Immediately following his conviction, Hatch was sent to Plymouth County Correctional Facility in Plymouth, Mass. “I was there for six horrendous months,” he recalls. “We were all in a small room—52 people: child molesters, murderers, rapists and me. For six months I never left that room. There were no doors, no privacy. There were two TVs in that room, so I lived all day long with Jerry Springer blaring. The conversation was inane beyond anything I could possibly describe, which is the mental torture of jail that most people don’t understand. There were times my food was spat on by guards. It was one of those nightmares that make you think, ‘I’m sure I’ll wake up any minute and be at home in my bed.'”

LIFE IN PRISON

“It’s not the lockup or the food or the people you’re incarcerated with—the worst thing is the isolation,” says Hatch of his experience at Plymouth. “You can’t see your family, and when they do come, they’re behind a sheet of glass, so you can’t even touch them. It was hell.” Hatch has a husband, Emiliano Cabral, 31 (they were legally married in Nova Scotia in 2005), and a 16-year-old son, Chris, whom he adopted in 1998.

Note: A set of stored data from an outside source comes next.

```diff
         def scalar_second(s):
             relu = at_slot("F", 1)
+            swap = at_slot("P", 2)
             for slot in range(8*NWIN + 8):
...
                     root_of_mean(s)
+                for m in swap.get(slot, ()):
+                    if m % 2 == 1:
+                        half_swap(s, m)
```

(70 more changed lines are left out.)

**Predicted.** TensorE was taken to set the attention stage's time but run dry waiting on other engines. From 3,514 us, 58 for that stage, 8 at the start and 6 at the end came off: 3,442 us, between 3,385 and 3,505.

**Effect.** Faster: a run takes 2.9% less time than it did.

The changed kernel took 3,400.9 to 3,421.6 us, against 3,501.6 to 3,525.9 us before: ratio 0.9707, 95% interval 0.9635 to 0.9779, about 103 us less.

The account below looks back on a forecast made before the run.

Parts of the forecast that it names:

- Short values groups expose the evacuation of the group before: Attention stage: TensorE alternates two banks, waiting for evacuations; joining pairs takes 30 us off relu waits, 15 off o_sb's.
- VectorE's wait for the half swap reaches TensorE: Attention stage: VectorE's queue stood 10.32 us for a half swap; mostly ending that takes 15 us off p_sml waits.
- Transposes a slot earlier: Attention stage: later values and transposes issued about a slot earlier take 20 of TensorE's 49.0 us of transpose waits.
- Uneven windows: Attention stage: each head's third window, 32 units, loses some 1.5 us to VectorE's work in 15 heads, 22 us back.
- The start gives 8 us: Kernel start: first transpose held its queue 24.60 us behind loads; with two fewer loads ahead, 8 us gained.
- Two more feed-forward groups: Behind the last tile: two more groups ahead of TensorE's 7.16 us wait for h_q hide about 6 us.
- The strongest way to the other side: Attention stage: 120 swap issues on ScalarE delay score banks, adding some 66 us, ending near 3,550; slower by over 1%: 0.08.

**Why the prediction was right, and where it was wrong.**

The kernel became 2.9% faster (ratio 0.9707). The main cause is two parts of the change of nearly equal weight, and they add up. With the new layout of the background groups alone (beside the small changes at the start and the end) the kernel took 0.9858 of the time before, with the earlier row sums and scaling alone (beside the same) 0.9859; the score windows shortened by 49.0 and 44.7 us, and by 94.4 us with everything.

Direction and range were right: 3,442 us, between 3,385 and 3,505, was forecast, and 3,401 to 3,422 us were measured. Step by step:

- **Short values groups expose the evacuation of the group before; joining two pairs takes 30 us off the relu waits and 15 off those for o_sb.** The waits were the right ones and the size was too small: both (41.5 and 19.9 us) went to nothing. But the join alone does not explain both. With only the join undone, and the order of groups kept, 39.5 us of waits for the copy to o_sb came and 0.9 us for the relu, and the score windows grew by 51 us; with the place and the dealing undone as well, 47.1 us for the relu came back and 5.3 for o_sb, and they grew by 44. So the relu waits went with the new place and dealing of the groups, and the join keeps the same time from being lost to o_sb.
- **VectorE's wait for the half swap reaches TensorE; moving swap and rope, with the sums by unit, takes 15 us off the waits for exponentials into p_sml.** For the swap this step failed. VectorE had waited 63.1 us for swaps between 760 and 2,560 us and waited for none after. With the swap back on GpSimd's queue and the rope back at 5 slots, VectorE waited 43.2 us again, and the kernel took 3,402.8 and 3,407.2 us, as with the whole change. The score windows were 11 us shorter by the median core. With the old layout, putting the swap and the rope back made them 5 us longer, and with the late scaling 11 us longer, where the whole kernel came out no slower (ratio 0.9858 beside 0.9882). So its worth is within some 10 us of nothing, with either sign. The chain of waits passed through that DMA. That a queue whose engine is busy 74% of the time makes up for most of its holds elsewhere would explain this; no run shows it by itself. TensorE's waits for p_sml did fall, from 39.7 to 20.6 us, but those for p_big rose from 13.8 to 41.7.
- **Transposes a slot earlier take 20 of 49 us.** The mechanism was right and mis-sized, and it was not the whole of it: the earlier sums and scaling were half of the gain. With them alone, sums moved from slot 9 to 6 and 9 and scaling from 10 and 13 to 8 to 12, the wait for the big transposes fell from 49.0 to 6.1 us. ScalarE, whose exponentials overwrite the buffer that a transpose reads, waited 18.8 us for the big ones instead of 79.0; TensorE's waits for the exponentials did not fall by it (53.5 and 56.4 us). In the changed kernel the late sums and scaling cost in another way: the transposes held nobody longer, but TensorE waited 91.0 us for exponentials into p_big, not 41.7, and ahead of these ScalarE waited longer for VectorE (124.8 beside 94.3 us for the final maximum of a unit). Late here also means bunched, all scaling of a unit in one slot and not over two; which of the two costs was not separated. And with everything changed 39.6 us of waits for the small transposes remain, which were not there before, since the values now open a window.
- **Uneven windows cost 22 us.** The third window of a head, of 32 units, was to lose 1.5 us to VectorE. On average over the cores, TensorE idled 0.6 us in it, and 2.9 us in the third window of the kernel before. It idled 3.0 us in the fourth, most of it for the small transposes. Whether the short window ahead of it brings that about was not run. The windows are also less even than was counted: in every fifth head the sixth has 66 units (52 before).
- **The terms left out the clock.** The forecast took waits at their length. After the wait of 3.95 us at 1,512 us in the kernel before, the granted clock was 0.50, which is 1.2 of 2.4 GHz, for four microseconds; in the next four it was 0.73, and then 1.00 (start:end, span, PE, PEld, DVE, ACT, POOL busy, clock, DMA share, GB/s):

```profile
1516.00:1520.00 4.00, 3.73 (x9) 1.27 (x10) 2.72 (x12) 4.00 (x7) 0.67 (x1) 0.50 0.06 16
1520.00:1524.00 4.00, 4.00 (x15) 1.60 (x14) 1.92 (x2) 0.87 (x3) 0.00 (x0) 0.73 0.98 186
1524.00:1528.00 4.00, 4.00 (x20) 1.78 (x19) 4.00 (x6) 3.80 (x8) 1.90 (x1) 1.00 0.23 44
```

In August 2006 (after a short stint at the Federal Transfer Center in Oklahoma City), Hatch was moved to the minimum security facility in Morgantown. “Obviously, this is better than the county lockup. There’s no fence here. But people think I’ve come to a country club. It’s not. This is prison. Just because it’s got a beautiful view of the countryside doesn’t make it a resort. And it’s horrendous because I’m an innocent man in jail.”

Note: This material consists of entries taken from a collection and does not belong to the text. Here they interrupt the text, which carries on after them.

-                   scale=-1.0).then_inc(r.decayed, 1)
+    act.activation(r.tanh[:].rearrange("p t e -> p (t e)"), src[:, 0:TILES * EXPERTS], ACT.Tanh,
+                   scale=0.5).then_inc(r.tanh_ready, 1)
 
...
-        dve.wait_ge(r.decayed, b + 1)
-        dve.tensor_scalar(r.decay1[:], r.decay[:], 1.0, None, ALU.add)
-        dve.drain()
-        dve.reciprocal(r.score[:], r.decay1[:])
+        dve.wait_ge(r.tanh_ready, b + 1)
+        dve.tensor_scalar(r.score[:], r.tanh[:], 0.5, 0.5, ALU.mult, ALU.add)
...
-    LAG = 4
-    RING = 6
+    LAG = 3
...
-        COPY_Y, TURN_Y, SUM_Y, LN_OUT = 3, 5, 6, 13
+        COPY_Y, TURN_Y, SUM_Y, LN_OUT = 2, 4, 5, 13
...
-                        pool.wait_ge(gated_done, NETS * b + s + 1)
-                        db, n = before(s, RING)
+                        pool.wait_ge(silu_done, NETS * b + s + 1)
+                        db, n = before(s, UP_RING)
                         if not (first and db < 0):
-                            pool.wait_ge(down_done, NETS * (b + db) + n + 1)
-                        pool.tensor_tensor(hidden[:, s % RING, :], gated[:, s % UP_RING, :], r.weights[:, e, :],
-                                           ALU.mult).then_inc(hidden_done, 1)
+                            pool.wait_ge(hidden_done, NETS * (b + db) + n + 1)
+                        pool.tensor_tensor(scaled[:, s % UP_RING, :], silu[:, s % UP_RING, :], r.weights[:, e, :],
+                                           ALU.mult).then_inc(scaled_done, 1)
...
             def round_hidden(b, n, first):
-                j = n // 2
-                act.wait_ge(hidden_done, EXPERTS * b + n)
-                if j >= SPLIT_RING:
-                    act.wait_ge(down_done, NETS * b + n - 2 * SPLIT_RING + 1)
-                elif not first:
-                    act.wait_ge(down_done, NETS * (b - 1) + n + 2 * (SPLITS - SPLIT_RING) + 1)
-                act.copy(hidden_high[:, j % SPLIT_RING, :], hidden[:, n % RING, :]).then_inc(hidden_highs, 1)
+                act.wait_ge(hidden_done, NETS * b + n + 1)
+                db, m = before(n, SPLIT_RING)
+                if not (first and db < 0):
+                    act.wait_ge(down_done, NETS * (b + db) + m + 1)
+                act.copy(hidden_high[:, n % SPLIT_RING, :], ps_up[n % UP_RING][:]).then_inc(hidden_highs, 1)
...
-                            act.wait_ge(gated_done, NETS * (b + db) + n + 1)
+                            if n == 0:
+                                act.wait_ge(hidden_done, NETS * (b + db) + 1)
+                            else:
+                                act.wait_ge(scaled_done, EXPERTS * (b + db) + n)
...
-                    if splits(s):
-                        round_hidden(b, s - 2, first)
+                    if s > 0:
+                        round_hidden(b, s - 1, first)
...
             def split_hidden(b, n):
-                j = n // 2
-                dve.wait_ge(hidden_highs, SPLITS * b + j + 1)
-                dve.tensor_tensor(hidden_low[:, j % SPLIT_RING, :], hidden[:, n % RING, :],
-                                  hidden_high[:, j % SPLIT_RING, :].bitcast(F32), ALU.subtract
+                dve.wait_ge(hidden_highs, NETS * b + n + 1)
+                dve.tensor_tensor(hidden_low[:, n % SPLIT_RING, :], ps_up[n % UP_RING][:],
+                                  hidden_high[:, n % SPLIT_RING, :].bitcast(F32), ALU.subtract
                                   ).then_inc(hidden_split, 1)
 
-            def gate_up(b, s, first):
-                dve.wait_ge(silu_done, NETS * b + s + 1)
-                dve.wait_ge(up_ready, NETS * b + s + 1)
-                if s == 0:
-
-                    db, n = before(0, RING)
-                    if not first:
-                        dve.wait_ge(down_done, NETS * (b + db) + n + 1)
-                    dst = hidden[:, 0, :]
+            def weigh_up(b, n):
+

WHY HE CLAIMS HE’S INNOCENT

“During Survivor, I caught them cheating—that’s where this story really begins,” says Hatch, who contends that he saw a member of Survivor‘s behind-the-scenes crew giving food to other contestants during the course of the show, on which sustenance is notoriously scarce. “I demanded that something be done.”

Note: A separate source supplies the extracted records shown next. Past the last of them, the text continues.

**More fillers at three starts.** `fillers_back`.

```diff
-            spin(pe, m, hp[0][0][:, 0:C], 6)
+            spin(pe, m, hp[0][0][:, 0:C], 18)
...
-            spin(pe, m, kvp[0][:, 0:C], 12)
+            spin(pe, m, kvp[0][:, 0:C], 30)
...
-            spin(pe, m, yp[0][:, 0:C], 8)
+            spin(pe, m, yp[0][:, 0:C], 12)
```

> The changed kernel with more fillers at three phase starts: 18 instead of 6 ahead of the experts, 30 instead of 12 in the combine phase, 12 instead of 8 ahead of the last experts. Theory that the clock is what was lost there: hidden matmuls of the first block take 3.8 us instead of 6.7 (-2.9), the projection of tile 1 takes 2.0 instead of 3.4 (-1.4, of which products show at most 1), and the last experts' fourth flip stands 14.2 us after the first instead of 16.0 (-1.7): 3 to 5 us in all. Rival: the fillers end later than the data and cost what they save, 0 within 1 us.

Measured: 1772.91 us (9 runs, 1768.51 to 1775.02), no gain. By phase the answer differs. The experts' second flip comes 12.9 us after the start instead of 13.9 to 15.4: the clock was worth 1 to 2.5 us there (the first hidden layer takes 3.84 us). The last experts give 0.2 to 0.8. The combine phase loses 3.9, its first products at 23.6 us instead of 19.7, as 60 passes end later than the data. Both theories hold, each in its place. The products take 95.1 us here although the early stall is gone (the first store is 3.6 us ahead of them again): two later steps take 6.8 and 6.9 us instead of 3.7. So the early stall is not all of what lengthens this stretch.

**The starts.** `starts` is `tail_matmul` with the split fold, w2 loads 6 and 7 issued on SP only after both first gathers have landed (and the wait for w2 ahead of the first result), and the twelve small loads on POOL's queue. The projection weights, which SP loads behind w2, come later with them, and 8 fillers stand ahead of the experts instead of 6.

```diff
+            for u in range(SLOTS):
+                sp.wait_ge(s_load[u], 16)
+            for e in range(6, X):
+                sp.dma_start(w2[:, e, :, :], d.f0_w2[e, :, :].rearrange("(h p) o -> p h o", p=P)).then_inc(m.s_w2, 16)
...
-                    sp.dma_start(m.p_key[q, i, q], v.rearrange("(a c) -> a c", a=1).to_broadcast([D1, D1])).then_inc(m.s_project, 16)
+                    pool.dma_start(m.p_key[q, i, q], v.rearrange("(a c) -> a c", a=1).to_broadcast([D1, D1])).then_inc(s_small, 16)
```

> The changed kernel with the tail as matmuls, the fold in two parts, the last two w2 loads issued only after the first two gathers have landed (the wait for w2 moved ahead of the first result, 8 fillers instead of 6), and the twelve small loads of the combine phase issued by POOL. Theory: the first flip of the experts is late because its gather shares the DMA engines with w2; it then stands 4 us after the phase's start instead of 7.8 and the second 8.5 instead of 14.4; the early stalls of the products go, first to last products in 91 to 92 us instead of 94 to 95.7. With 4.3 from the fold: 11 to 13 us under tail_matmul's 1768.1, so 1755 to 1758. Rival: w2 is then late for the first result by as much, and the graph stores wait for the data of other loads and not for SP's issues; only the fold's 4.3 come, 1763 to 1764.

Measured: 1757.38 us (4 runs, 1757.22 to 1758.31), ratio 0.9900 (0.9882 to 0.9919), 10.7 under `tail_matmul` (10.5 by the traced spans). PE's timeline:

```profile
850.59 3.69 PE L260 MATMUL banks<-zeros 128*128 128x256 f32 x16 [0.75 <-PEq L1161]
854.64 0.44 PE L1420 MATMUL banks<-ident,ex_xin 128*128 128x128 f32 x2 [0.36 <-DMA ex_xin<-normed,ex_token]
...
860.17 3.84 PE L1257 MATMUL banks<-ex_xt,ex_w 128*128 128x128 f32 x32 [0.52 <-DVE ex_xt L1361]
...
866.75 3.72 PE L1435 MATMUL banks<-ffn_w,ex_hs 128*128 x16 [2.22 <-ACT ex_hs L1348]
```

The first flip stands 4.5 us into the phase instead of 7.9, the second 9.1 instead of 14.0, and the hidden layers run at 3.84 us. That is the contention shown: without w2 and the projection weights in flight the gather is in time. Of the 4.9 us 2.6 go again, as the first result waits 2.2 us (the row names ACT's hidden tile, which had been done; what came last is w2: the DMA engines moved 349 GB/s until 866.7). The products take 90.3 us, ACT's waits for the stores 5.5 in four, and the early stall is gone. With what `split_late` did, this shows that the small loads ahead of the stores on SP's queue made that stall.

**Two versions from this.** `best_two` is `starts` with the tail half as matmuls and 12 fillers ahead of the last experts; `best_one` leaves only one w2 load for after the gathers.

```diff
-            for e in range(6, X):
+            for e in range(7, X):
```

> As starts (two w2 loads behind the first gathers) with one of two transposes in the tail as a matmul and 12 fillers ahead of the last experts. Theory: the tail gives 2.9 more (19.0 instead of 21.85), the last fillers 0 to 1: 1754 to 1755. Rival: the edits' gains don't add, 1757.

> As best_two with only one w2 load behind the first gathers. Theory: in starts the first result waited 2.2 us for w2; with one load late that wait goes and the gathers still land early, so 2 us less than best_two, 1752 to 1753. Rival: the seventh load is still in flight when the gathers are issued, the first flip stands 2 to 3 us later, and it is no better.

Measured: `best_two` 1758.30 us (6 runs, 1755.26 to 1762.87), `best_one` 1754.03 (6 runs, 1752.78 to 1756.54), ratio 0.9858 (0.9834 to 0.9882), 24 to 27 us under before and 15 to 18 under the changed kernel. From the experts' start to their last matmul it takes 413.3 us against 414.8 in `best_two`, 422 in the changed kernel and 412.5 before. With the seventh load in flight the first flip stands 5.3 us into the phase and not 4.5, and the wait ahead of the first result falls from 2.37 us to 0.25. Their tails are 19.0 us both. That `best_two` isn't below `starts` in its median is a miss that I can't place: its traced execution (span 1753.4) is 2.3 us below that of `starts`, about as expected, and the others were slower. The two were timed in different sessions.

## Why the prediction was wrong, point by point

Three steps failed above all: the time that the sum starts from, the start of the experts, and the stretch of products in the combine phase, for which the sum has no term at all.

Hatch says he had a heated meeting with the show’s executive producers, who ultimately agreed to pay his taxes if he’d keep quiet about the cheating. In response to Hatch’s accusations, CBS spokeswoman Colleen Sullivan simply says, “The allegations have no merit, and certainly no one connected with the show agreed to pay the taxes on Richard’s prize money.”

As for Hatch’s failure to pay tax on his radio show and rental income, his lawyer Michael Minns says, “He hired not one but two accountants, who were unfamiliar with the tax forms and did not know how to handle that income.” According to federal prosecutors, however, Hatch purposely disregarded returns prepared by the accountants that showed Hatch owing hundreds of thousands of dollars in taxes.

PLANS FOR THE FUTURE

“I don’t apologize for anything,” says Hatch, who now has served 14 months of his sentence. “I didn’t do anything wrong.” Minns presented Hatch’s case for appeal on March 8, arguing that the trial judge hadn’t allowed Hatch to introduce his allegations of cheating on Survivor. “We were never able to present our entire case,” says Minns. “We tried, but the prosecution kept objecting, and the court sustained it.” While Hatch awaits the court’s decision, which could come within the next few months, he’s spending his downtime in prison “working on a book that I should have no trouble getting published,” he says. “It begins with my auditioning for Survivor and will end with my time in prison.” But what he’s really looking forward to is returning to his home and family in Rhode Island. “I’m just going to spend time with my husband and son and live a normal life at home. You don’t understand how much you miss your home life until it’s taken away from you.”